Von Berlin auf’s Land

 

Von Berlin aufs Land

In Berlin waren wir am 9. November 1989 unter den Tausenden von Menschen, die am Checkpoint Charlie standen und in dieser vibrierenden Anspannung kaum glauben wollten, dass sich die Mauer öffnen sollte, so wie es kurz zuvor im Radio gemeldet worden war.

Als sich Stunden später der nicht enden wollende Trabi-Strom bis zum Morgengrauen ins alte Westberlin ergoss, liefen wir zu Fuß zurück nach Schöneberg.

Wir spürten, dass sich etwas Grundlegendes verändert hatte und nichts mehr so sein würde, wie es lange Zeit gewesen war.

Schon seit Längerem hatten wir nur noch sporadisch Konzerte und Ausstellungen besucht, das ganze kulturelle Angebot erreichte uns nicht mehr, wir waren im Arbeitsalltag und der hektischen Berliner Taktung müde geworden; stadtmüde und erschöpft von ewig langen U-Bahnfahrten, von schlechter Luft in den Wintermonaten und ständig zunehmendem Verkehr.
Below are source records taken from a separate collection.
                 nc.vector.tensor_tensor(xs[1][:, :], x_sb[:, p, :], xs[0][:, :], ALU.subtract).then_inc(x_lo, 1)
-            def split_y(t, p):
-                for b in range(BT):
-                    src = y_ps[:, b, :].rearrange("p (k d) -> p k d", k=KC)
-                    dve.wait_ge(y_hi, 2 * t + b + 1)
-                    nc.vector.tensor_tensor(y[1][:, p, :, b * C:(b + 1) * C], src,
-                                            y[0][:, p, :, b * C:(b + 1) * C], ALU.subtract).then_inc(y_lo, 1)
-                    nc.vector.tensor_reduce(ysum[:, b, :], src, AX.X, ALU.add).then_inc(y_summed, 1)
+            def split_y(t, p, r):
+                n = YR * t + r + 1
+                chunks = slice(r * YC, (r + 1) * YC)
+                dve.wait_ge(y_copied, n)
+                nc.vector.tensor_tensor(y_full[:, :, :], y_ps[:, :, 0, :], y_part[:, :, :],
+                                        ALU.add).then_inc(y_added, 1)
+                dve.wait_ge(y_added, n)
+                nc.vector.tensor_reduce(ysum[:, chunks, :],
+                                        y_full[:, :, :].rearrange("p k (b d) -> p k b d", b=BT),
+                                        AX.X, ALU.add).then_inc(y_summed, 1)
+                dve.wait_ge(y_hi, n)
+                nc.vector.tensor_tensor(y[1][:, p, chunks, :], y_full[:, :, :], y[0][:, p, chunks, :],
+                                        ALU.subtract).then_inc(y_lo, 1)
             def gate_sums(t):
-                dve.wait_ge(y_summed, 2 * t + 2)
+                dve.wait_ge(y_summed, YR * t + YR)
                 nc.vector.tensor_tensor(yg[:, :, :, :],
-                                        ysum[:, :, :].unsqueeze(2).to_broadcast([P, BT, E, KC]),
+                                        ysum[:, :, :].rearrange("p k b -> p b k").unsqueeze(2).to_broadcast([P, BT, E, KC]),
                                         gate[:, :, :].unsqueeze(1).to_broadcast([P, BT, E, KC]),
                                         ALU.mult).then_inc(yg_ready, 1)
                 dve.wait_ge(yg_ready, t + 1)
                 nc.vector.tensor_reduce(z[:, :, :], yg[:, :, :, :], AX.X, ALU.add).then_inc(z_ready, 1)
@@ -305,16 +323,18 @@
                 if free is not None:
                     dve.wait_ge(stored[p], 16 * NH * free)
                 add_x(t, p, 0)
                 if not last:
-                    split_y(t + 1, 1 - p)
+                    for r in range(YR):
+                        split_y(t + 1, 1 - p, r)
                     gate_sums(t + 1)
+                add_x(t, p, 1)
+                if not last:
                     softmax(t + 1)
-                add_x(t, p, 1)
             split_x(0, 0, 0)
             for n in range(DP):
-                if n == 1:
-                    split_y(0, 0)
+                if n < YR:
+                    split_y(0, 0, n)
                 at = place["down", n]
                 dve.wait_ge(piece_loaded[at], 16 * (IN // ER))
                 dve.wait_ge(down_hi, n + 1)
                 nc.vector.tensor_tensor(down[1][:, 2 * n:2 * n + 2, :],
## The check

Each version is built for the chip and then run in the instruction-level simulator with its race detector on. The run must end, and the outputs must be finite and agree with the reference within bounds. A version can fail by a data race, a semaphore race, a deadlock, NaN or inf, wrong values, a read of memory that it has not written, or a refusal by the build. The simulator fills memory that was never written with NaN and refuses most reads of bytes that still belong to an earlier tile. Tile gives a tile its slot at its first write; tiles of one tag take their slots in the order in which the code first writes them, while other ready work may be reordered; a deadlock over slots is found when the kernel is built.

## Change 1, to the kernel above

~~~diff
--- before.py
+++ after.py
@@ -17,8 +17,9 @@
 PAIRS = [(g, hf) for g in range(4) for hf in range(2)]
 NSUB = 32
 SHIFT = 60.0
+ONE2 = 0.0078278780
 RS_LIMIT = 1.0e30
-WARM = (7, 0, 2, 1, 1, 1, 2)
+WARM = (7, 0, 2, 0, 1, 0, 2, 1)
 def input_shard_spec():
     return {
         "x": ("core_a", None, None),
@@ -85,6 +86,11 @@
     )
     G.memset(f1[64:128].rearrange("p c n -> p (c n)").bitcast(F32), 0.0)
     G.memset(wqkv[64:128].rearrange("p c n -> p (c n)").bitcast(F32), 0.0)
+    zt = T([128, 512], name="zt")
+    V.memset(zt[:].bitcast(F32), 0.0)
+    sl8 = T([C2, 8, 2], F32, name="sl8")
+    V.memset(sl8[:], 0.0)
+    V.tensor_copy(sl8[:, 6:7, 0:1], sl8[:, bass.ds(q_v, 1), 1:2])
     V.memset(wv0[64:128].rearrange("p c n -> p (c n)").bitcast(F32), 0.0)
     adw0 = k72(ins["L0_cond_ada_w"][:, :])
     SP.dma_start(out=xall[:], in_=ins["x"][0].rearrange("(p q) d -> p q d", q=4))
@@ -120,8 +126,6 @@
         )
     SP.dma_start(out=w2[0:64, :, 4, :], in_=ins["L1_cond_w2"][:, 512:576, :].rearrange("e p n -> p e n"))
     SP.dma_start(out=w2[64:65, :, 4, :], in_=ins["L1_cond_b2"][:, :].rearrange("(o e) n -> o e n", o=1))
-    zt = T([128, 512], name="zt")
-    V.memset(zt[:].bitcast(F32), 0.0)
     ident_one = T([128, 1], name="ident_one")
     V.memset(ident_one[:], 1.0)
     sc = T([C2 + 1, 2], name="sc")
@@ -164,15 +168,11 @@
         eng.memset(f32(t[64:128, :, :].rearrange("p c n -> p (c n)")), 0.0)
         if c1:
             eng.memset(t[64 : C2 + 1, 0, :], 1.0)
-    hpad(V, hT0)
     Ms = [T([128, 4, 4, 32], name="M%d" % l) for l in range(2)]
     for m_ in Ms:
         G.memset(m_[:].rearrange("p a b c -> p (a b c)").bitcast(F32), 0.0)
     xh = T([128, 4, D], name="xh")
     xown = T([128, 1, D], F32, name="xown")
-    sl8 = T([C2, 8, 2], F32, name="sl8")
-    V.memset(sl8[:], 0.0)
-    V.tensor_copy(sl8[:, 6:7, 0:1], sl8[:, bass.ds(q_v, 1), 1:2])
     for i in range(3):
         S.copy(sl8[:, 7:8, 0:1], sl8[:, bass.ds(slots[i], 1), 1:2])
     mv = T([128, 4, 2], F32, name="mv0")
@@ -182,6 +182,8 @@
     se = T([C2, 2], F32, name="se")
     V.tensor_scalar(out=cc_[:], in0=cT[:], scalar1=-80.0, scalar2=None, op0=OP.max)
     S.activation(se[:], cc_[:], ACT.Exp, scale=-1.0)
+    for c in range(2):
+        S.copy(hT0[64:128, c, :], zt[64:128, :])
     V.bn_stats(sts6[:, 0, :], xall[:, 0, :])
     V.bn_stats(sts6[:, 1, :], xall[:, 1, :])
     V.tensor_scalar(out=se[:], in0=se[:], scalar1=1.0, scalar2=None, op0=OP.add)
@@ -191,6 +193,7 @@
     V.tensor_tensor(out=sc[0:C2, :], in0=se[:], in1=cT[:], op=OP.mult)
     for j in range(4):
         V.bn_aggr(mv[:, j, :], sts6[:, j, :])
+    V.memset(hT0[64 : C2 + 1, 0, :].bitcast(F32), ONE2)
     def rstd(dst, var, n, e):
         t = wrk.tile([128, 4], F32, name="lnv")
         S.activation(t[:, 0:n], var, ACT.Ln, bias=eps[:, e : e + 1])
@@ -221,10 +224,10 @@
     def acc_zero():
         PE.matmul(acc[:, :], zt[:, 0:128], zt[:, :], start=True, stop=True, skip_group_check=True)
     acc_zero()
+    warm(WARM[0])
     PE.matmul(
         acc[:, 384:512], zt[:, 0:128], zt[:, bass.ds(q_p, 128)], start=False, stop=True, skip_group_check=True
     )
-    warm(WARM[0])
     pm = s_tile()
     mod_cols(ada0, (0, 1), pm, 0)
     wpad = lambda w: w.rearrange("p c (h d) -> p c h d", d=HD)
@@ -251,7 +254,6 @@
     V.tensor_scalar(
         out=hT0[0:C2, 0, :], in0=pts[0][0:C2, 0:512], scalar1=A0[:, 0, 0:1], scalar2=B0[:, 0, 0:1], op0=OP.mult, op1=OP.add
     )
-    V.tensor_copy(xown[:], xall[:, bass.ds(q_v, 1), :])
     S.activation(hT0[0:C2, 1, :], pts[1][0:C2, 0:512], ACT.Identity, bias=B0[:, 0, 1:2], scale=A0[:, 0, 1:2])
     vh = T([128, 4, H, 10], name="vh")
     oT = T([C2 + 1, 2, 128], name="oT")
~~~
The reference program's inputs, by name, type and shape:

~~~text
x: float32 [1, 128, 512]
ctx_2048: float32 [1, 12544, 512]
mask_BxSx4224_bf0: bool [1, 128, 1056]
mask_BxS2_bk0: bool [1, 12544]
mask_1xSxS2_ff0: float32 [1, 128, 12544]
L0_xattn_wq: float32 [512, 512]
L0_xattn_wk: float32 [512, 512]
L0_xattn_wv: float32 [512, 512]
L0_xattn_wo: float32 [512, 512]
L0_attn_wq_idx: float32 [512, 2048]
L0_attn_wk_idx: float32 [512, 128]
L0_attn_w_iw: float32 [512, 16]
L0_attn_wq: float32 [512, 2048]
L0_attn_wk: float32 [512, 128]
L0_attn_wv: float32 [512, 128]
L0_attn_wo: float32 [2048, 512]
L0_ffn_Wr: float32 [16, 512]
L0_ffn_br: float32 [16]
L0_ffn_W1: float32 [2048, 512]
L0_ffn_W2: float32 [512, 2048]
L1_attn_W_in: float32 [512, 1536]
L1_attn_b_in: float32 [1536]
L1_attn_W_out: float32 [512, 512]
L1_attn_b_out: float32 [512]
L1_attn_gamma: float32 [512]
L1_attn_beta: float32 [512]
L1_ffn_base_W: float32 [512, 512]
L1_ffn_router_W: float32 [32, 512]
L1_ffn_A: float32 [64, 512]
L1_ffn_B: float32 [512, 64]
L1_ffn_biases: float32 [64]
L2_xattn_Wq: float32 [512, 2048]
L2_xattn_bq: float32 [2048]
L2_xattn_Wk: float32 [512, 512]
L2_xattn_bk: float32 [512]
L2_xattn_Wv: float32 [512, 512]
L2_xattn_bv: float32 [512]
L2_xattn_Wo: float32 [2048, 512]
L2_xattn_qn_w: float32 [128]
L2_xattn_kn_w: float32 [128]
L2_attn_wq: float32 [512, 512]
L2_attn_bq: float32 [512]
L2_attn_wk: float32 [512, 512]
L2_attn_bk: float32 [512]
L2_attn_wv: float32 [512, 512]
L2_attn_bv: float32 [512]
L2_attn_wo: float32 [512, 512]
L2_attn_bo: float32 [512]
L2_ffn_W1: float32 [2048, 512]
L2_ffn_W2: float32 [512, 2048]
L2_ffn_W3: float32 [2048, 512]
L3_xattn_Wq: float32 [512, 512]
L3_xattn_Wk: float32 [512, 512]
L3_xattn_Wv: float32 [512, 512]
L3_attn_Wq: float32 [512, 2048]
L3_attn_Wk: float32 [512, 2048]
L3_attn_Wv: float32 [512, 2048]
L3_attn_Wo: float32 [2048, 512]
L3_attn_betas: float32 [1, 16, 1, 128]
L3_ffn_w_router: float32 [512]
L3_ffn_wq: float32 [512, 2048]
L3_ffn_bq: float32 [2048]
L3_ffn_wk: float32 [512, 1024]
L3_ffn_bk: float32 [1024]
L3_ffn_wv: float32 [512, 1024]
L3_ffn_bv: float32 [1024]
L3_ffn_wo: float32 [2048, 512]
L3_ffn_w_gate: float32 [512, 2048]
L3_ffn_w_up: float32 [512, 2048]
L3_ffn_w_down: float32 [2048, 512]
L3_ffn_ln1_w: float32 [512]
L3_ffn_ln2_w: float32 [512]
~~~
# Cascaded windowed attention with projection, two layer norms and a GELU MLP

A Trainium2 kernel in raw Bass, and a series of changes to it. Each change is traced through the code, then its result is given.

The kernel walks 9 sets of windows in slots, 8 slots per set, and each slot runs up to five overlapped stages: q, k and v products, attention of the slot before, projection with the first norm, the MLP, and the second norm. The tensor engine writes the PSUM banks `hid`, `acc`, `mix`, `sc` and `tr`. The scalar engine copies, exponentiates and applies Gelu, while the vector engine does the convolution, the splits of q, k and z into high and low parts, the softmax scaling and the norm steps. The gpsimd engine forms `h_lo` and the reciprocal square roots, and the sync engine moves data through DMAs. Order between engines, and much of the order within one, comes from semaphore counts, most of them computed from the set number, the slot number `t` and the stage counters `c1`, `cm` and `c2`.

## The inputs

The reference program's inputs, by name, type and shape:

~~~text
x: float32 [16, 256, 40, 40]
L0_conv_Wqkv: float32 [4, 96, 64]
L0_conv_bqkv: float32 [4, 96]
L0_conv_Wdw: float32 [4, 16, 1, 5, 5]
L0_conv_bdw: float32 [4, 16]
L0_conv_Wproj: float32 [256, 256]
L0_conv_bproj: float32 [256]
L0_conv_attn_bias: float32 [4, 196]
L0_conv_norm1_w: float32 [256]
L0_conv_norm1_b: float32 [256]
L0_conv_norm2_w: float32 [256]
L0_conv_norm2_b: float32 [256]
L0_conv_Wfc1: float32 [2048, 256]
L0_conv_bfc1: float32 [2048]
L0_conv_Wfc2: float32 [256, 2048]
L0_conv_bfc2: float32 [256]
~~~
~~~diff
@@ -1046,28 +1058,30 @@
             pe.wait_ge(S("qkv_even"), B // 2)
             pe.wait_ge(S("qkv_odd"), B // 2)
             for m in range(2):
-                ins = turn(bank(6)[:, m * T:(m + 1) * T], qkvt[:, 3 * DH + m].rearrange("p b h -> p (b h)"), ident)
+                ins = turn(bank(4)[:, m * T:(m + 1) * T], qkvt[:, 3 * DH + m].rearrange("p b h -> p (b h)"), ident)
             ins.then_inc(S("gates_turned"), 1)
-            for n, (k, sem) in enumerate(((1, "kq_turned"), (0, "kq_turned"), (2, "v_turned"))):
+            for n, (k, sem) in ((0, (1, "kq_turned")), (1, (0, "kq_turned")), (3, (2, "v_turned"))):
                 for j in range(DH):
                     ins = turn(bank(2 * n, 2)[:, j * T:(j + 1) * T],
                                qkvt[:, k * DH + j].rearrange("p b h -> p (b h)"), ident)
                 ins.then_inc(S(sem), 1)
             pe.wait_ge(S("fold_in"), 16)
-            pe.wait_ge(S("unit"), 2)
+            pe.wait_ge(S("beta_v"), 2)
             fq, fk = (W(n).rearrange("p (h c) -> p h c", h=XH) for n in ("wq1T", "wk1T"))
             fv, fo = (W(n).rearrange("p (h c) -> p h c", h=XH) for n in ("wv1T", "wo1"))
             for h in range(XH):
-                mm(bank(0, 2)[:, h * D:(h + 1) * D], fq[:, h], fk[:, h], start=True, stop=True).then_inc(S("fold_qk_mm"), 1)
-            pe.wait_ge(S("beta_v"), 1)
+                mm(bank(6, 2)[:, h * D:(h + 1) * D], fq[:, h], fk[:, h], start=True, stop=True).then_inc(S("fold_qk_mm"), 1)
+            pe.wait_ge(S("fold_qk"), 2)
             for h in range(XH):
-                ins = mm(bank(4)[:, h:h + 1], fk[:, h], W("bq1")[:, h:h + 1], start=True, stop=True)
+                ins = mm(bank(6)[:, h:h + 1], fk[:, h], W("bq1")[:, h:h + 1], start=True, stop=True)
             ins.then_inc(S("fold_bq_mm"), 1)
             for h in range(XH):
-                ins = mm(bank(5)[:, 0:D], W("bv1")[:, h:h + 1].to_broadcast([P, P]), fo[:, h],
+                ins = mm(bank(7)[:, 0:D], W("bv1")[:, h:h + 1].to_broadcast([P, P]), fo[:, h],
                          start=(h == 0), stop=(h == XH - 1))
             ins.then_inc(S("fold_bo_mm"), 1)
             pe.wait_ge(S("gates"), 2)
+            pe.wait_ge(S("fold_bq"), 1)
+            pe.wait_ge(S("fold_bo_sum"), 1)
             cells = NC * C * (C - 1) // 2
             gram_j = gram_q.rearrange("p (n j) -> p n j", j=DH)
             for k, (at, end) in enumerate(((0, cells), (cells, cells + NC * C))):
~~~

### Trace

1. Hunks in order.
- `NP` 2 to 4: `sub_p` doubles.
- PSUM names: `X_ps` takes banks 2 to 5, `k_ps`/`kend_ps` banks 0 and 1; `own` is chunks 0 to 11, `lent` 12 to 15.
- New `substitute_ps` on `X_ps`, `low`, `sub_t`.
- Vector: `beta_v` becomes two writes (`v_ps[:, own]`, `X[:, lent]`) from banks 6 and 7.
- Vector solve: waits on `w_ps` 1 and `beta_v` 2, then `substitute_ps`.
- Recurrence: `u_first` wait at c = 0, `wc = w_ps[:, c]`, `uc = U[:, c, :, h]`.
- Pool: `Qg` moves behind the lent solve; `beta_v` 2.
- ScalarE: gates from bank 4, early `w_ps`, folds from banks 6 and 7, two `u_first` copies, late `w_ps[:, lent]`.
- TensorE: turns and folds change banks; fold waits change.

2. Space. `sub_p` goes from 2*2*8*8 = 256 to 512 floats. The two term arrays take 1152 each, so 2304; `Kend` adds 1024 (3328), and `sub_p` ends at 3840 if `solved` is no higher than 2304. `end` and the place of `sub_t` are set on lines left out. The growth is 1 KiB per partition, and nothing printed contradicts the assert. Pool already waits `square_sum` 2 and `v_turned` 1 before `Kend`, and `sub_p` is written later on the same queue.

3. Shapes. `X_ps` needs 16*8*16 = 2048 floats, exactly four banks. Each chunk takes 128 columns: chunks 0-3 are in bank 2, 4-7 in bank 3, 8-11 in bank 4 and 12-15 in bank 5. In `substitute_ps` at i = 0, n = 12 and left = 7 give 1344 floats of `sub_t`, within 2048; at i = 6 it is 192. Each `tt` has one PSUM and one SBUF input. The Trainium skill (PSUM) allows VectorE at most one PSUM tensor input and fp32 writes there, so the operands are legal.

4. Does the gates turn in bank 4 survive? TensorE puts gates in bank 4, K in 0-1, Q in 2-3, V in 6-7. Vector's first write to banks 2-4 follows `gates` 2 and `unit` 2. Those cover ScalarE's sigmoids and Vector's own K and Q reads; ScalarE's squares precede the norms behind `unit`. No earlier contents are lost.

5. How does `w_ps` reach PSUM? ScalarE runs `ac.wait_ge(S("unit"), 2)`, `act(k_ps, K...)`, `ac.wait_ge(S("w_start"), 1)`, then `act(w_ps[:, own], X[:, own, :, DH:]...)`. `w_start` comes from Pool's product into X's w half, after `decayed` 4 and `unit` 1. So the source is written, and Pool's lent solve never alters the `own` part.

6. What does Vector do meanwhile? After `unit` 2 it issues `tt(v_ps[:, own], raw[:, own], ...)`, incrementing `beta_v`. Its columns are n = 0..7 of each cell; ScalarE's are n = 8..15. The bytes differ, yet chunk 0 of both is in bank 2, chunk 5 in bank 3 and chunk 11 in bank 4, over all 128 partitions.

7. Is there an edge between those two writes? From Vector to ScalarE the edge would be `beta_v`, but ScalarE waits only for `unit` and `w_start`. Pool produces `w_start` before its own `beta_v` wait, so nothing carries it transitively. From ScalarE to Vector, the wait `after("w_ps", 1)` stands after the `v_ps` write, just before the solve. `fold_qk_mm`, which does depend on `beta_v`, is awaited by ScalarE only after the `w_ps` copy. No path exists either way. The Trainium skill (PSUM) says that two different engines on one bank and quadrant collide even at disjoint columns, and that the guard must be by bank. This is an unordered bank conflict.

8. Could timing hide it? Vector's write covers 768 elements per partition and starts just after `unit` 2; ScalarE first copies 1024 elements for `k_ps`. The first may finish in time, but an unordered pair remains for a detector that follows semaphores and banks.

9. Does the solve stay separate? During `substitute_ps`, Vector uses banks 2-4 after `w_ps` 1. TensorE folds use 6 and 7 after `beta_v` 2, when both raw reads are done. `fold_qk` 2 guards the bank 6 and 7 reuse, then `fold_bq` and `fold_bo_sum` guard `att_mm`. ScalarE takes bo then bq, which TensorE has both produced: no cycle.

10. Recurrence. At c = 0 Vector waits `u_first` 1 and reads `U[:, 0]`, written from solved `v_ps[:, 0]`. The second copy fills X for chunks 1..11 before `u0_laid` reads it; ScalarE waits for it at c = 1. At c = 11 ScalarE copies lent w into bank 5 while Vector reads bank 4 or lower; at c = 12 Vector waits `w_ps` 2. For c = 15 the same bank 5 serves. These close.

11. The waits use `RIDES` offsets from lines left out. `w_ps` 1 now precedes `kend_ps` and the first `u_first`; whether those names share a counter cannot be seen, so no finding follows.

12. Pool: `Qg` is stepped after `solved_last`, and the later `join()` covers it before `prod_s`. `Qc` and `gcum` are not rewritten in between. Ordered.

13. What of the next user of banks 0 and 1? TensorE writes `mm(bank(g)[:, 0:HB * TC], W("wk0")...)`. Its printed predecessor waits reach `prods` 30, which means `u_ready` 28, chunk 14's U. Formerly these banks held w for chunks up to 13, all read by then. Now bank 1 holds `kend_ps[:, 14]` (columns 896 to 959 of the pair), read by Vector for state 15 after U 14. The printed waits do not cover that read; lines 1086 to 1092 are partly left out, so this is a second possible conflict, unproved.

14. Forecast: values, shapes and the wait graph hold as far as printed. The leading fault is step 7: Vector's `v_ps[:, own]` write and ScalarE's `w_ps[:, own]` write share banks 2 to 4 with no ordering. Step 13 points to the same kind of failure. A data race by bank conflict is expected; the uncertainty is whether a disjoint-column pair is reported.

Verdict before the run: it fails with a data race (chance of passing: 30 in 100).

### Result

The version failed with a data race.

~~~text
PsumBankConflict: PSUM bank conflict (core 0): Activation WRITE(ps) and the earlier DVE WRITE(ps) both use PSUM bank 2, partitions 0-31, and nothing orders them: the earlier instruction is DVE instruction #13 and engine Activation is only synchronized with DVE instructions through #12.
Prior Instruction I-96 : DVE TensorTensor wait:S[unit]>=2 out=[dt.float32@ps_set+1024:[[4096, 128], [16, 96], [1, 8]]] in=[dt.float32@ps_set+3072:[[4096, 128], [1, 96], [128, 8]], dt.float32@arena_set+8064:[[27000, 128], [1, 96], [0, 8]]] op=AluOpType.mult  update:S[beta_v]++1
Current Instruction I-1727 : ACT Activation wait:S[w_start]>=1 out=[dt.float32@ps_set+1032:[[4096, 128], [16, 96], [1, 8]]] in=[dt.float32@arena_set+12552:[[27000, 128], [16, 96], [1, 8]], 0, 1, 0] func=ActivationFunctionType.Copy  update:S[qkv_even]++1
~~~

Meine Arbeit mit aggressiven, depressiven und psychotischen Menschen hatte mich ausgelaugt. Es gibt ein Foto von Susanne aus dieser Zeit, es muss  im Frühjahr 1990 gewesen sein.  Sie steht nicht weit vom Winterfeldplatz unter der blühenden Zierkirschenallee und scheint zu rufen: Der graue Winter ist vorbei! Nur: In diesem Jahr erreichte mich das nicht mehr, im tobenden Verkehr auf der Pallasstraße. Es war einfach zu laut, zu voll und zu stickig in der Stadt geworden. Vielleicht hatte sich gar nicht so viel verändert, nur mir war es zu viel geworden.

Die Entscheidung, aufs Land zu ziehen, fiel uns nicht leicht, es war ein langer Prozess. Die Nähe zur Großstadt erschien uns allerdings Bedingung zu sein. Unsere Wahl fiel auf Schleswig-Holstein, und im Hamburger Speckgürtel hofften wir, ein Haus zu finden, das sowohl bezahlbar als auch ruhig gelegen war. Und wo es möglich sein würde, einen Garten anzulegen.

In dieser Umbruchzeit träumte ich sehr viel von Wasser in allen Variationen, ich träumte auch von Bergen und Abstürzen. In diesen Träumen entwickelte sich so etwas wie ein Kompass, der beständig in eine Richtung zeigte, und diese Richtung war Norden, war weiter Himmel und viel Wasser.

Mitte der 80er Jahre war ich das erste Mal in Elmshorn und an der Elbe gewesen. Zwischen Elmshorn und dem Fluss liegt Neuendorf und fährt man auf der Bundesstraße Richtung Kollmar, geht kurz hinter Neuendorf ein riesiger Himmel auf, es wird weit, flach und offen. Schon damals hatte die Kompassnadel sacht gezittert.

Wir suchten unser Haus über das Hamburger Abendblatt, kontakteten Makler, fuhren an Wochenenden nach Elmshorn und besichtigten Häuser. Das Exposee für dieses Haus, Reetdachkate mit 3.000 qm Grund, lag wochenlang auf meinem Schreibtischich hatte es einfach vergessen.

Als wir es schließlich doch an einem sonnigen Februarnachmittag besichtigten, verliebte ich mich sofort. Eine innere Stimme sagte mir, wenn nicht hier, dann gar nicht. Damals hatte ich mich noch wenig mit alten Häusern beschäftigt und hatte keine Ahnung wie aufwendig und zeitintensiv der Unterhalt dieser Oldtimer sein kann. Jedenfalls mochte ich dieses Haus sofort. Ein reetgedecktes Backsteinhaus mit einem langen, flachen Anbau. Ein Mosaikboden im Windfang, ein Kaminofen in der Diele und viel altes Holz. Aber das Entscheidende war das Gartengrundstück. Im Februar war da nicht viel zu sehen. Es war einfach weit und leer und sehr still. Nebenan stolzierte ein Fasan. Ich bekam eine Ahnung, dass ich hier zu Hause sein könnte. Eigentlich war ich nur sprachlos und irgendwie sehr glücklich, ohne genau sagen zu können, warum. Wir redeten dann lange mit den Besitzern, das Haus war schon ein Jahr zu haben gewesen, jetzt hatten sie genug davon und würden das Angebot vom Markt nehmen. Wir sagten, wir müssten überlegen, und gingen zum Elbdeich, von dort oben konnten wir das Haus gut sehen, es funkelte in der Abendsonne.

Als wir endlich einziehen konnten, war es Dezember, der Garten tiefgefroren und der Himmel eisig grau.